I wonder if anyone can give me some advice please.

My dad died last may between us we had been looking after my mum who has dementia.

I have two much older step sisters who I have never had much to do with but suddenly became intimately involved with my dad in the end stages of his life they had never acknowledged him in anyway and although he brought them up as toddlers they ignored him and truthfully mostly my mum once a year visit for a birthday or mothers day whereas mum and dad were very involved in my famillies life.

I gritted my teeth through the last few weeks dad was alive because basically it gave him comfort and I thought i was being a jealous cow.

this myth was dispelled when I found out that they had made off with his meagre belongings within an hour of his death at the hospice having told them they were next of kin and leaving me the death certificate to collect.

There then ensued unpleasantness where they told me to stay away from mum and kindly changed the locks.

I then received a solicitors letter addressing me as a daughter in law ,with intent for them to seek power of attorney.

I corrected a somewhat bemused solicitor who asked me if i would like to act against them but i cant afford it so declined.

Then I received a document from the court of protection informing me of their intention to get POA and asking if I objected as an interested party,I was the grandaughter this time.

Mum Is not poor but mostly because she saved.

I objected on the grounds that if 2 needed POA then why not all 3 of us and also at that time she was still at home so I had no objection to them having access to her everyday funds but that her investments etc should be managed by an independant advocate.

No reply from them yet.

Early jan received another letter they have put mum in a home.

After extracting teeth I found out where she is.

We went to see her OMG if you could have seen her ,anyway in her room

there is nothing of her own home no photos no nik naks nothing.

we bought bedding took photos made the room homely as possible.

Mums flat was council we went to have a peep someone else is living there.

What have they done with all her belongings,jewellry furniture ?

please help me I am not very good at confrontation and my step sisters are both high fliers in banking luxury lifestyles,we cannot afford solicitors but I want to know what is going on and protect mum.

How can I unravel whats going on.

if you need more info I can provide it

Thanx for taking the time to wade through my post.

Link to post
Share on other sites

Ok you have my attention, my BLOOD BOILS!:-x

I have a similar situation, where my Nan on my mothers side died, wasn't found for 8 months (not well liked by family) my mother and uncle then went about the probate, selling the house etc, BUT!

My sister, who is a proper gold digger, only ever See's the monetary value in everything, had been in contact with my nan in the months leading up to her death, and there was talk of her being made the sole beneficiary, and not my Mum and Uncle.
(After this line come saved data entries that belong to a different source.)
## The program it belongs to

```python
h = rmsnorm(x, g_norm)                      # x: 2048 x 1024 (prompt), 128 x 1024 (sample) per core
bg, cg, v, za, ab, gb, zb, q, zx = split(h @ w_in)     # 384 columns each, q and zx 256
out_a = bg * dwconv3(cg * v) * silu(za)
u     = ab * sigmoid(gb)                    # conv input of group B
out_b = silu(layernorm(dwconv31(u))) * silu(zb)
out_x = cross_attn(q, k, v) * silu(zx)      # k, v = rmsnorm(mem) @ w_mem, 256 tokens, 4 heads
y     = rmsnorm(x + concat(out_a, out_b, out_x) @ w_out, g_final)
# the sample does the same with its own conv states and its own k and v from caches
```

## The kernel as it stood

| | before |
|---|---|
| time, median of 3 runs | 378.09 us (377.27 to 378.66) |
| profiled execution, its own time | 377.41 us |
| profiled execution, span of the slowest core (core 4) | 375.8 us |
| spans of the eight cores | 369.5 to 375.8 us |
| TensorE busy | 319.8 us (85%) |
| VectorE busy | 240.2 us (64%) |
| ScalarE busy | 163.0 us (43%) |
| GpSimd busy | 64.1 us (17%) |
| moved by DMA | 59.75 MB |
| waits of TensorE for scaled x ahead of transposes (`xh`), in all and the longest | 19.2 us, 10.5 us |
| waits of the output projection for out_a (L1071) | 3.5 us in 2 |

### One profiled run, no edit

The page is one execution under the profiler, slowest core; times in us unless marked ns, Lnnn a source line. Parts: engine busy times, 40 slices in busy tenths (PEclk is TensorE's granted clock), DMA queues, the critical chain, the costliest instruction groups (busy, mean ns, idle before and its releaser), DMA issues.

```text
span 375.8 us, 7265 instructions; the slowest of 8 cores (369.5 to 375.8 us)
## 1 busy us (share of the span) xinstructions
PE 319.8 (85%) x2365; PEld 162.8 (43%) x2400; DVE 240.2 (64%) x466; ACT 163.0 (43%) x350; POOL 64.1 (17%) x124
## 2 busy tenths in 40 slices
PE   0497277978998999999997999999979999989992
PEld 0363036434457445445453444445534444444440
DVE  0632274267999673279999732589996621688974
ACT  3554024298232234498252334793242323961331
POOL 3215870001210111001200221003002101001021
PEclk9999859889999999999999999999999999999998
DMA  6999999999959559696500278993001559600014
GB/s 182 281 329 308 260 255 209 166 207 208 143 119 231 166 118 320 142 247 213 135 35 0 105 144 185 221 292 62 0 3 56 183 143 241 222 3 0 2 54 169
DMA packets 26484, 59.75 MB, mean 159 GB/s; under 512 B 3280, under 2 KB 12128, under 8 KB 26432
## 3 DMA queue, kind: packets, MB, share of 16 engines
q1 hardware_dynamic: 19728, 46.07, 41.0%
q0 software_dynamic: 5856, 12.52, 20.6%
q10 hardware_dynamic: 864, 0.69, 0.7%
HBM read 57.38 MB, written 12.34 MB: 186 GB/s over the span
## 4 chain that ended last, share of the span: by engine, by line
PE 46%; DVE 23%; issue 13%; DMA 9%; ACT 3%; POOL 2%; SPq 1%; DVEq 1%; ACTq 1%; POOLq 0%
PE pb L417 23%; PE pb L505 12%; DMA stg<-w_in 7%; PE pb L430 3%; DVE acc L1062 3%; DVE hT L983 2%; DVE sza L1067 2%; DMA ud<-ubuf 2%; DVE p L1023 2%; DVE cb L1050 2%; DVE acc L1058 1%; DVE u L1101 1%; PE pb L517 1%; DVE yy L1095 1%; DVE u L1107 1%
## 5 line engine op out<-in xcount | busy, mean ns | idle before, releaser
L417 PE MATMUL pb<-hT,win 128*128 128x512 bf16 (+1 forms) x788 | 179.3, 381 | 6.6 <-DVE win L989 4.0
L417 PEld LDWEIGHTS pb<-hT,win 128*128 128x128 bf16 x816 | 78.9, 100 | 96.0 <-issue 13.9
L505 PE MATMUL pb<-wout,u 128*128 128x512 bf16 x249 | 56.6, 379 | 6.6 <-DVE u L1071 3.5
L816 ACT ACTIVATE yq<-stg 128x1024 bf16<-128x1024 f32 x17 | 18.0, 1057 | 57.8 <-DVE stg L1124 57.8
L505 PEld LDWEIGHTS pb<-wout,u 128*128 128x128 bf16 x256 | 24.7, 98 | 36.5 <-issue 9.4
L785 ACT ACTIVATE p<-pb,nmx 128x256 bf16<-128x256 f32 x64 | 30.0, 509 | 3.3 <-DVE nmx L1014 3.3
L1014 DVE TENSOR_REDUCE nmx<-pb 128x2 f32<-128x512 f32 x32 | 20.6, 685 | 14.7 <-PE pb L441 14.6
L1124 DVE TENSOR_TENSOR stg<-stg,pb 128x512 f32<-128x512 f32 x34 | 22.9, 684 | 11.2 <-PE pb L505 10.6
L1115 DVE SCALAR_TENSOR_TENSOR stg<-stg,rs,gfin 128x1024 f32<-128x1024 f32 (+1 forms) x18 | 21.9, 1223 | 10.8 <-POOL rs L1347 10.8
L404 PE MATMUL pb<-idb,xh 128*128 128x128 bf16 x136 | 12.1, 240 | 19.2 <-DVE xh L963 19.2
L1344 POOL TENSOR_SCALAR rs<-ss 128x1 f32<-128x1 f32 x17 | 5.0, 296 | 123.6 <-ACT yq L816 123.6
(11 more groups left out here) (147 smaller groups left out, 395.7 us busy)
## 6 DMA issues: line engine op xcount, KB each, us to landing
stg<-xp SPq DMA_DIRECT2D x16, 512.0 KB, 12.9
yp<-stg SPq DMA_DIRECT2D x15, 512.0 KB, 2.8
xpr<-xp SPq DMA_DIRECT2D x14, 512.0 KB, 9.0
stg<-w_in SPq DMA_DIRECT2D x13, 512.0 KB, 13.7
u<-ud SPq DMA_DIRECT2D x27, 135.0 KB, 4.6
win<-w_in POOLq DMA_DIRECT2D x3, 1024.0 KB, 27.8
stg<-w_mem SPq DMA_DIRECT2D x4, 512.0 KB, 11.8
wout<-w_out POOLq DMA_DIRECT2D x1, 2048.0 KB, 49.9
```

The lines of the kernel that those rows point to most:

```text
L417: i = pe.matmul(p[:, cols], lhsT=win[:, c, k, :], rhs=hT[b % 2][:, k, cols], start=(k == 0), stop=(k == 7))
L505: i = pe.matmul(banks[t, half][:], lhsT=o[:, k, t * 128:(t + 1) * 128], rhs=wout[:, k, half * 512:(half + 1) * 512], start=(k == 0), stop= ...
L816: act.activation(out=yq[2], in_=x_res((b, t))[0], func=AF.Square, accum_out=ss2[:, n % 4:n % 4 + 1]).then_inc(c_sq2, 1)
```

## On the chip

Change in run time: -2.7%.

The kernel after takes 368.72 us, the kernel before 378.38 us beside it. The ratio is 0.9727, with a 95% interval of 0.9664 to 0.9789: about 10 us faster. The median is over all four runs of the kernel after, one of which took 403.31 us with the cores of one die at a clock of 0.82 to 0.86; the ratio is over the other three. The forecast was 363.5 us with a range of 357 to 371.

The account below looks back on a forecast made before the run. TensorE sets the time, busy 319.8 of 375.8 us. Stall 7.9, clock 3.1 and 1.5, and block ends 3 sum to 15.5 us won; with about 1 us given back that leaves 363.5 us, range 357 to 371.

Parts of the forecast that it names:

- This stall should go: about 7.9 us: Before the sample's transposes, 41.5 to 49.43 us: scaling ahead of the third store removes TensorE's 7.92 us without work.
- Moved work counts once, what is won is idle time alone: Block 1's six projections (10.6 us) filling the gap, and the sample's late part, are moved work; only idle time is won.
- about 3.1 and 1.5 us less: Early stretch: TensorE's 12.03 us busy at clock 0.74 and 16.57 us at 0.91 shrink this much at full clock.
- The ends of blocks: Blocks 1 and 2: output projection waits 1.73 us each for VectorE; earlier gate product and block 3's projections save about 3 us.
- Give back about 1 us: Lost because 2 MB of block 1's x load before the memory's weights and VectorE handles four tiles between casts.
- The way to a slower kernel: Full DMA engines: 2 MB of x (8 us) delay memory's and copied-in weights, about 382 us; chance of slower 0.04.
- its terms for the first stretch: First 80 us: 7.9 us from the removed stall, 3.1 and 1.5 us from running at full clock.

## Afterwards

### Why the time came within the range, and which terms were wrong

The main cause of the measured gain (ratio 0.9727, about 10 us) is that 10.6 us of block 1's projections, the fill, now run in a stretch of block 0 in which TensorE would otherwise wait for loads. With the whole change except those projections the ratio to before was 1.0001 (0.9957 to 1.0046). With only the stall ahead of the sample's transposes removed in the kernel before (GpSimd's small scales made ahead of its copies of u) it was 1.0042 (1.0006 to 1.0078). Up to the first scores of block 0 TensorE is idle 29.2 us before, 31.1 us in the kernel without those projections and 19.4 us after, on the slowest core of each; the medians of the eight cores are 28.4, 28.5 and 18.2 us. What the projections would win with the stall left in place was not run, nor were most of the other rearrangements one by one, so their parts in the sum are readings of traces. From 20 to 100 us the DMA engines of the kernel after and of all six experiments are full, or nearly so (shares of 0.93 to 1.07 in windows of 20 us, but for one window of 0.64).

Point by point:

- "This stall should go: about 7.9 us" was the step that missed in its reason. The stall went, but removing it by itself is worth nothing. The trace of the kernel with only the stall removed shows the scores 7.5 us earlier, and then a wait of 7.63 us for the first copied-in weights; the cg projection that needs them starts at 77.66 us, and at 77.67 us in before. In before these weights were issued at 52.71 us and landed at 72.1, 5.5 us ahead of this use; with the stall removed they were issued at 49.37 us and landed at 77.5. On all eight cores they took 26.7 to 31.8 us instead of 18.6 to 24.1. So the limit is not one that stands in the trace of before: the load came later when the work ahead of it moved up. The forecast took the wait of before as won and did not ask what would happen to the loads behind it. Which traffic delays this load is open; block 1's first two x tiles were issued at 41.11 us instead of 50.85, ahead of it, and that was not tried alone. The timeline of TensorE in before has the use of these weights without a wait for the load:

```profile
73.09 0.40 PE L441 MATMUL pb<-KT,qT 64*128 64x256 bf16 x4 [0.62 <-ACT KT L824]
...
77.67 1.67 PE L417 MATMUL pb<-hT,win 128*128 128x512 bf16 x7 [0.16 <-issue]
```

However Long and short is, my uncle was main beneficiary, so all smiles. My sister never even turned up to the funeral:confused:

In your case I would be inclined to see if you could qualify for legal aid? If not for all of it but part of the fees? Funny how death and money bring out the "real people"

There really is nowt as queer as folk, but I am never suprised at the meanness of human beings!.

I assume by "we" you have a husband/partner?

I would seriously consider seeking the advice of your local CAB, i know people knock them, but in my experience, if they don't know, they know a man who can.

And of course you are interested in being a POA, your her daughter. Don't let them intimidate you and bully you into backing down. You have just as much right if not more so, in managing your mums affairs as they have. It shouldn't be them filing for POA it should be you, and then them having to file as interested parties.:x

Start writing everything down in a diary, right from any letters you receive from them or anything concerning them, POA your Mum etc, try and collate as much evidence as you can regarding their lack of interest over the years, their actions at the hospital on the death of your father, did they attend his funeral? Does any of your friends or other family members feel the same way about them as you do? Is it as obvious to them that all they want is the financial gain once your mother has passed? It would be worthwhile investigating what exactly have they done with your mum's possesions? Is it in storage, did they sell it all, have they used the proceeds to pay for the home? Who is funding your mum's residence? Is it coming out of your mum's savings? Are they paying for it?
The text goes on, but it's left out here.